Social media is a powerful tool indeed. Some would say the use – or abuse – of social media in recent times has meaningfully influenced some of the important debates and processes in North America. In Canada, the federal government has introduced Bill C-10, legislation some feel will have the effect of limiting what people may post on social media and possibly imposing on Canadian’s protection of free speech.
All the above is up for debate and serves as a useful backdrop for a discussion around the use of social media and the workplace. There exists a long, well-noted tension between an employee’s right to do what they want, say what they want in their free time from work versus an employer’s right to restrict what an employee may say via social media, even to the point of termination. Some frame this struggle in the guise of the right to free speech, while others – correctly so – do not dispute the right to free speech, just the notion that you are somehow exempt from consequences for exercising your right.
This article will look at the enforceability of workplace policies that attempt to govern employee social media use, as well as address one key question that is reflective of the highly contentious times in which we live.
Are Social Media Policies Enforceable?
First, to get this out of the way, employers need to understand that a policy outlining the acceptable use of social media as it affects the workplace is a must. It is not inherent that inappropriate social media posts, posted during an employee’s own time, provide the employer with the right to correct or discipline an employee. Organizations need a specific document making the employee aware, providing guidelines and consequences of their actions, even if it is on their own time.

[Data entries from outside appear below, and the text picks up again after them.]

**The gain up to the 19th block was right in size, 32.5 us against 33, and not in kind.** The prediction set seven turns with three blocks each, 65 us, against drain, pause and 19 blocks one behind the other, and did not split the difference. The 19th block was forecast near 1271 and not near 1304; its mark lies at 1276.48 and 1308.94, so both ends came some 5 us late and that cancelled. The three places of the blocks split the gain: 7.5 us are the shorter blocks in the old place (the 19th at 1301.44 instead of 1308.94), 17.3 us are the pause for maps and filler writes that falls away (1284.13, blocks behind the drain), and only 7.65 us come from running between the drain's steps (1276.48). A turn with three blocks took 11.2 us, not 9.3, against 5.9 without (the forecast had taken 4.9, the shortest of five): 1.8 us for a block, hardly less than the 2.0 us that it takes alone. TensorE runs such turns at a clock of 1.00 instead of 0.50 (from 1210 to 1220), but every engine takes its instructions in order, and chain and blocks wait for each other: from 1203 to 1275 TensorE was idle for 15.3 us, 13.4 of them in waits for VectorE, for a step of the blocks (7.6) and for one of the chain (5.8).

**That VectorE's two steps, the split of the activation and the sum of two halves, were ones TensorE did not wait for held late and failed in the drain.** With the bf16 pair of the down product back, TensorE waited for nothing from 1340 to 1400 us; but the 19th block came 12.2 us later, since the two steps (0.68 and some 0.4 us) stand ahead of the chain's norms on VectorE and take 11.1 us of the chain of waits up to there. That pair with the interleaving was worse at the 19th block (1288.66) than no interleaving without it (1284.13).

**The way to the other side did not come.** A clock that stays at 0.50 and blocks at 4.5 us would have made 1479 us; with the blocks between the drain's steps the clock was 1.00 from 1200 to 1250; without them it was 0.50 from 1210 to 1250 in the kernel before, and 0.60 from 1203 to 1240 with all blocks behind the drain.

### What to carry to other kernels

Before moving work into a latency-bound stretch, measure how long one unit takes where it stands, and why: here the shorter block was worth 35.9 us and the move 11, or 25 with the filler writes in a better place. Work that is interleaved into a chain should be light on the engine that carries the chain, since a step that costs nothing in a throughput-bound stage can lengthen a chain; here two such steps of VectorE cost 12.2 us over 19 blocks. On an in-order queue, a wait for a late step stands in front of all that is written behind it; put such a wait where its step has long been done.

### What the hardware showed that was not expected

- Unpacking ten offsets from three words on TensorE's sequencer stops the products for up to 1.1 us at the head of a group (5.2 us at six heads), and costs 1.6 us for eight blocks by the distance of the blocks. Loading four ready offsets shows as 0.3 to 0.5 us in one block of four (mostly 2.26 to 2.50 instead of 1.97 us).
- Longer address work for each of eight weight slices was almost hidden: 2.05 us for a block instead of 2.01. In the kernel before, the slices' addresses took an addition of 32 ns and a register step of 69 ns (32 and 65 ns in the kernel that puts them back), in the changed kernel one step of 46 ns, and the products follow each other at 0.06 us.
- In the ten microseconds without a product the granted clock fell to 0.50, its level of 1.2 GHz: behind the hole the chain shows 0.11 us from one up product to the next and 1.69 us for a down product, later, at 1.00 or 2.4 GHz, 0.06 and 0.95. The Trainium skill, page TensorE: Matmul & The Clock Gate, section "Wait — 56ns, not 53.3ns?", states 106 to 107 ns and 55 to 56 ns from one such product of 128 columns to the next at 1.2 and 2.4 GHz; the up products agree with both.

Courts and arbitrators have been careful to maintain a line between an employee’s personal life and those actions for which an employer can insert some means of control or regulation. However, there are relatively clear criteria that would allow an employer to take punitive action against an employee as it relates to social media posts. In general, an employer may have the right to punish an employee where their social media activity negatively affects the legitimate interests of the employer. The following parameters apply:
1. the conduct in question detrimentally affects the employer’s reputation;
2. the conduct adversely affects the employee’s ability to discharge his or her duties and responsibilities; or
3. the conduct affects the employment rights of other employees. https://bit.ly/3eydz7y
York University Staff Association v. York University is an example of the application of these factors. In this case, an employee was terminated for social media posts that were deemed to be in violation of the employer’s policies on hate propaganda and racism. The employer argued that some Facebook posts offered anti-Semitic views and promoted racist stereotypes. Further, the posts were made ‘public,’ and because the employee specifically associated his Facebook profile with his employment, termination with cause was warranted.
The arbitrator found that the posts in question clearly crossed the line of political expression and may be offensive to some, to anti-Semitic and racist expression. The employee also made numerous connections between his Facebook account and his employment, causing reputational harm to the employer. Further, the employee being provided with the opportunity to explain their posts offered no attrition nor acknowledgement of the inappropriate nature of his posts. https://bit.ly/3evpTVL The arbitrator held that the employer had reasonable grounds to terminate his employment.
Can an Employer Fire an Employee for Extreme Political Views?
At this time, this may be more of a debate than a question with a definitive answer. In addition to consideration for an employee’s charter right of freedom of expression, employers must consider an employee’s right to be free from discrimination based on political belief. It would be up to the employer to show, that despite these protections provided to the employee, the conduct of the employee negatively affected the legitimate interests of the employer.
A few factors that a court would consider would be the position of the employee within a company or within society. A police officer, for example, may be held to a higher standard as they are in a position of trust and their off-duty conduct must reflect accordingly. A spokesperson or a senior employee deemed to be the “face of the company” would also be held to a higher standard as their conduct would be directly reflected upon the employer. https://bit.ly/3vQXfo2
It stands to reason, in either of these examples, that the association between the employee and the employer could easily be linked by any social media follower. Whether it be the name of the company on their Facebook profile, work updates or work-related posts hosted on their personal page or, in the case of the police officer, their uniform, any of these factors would make their association to their employer hard to mistake. Thus, their social media posts may reflect upon the employer and their reputation.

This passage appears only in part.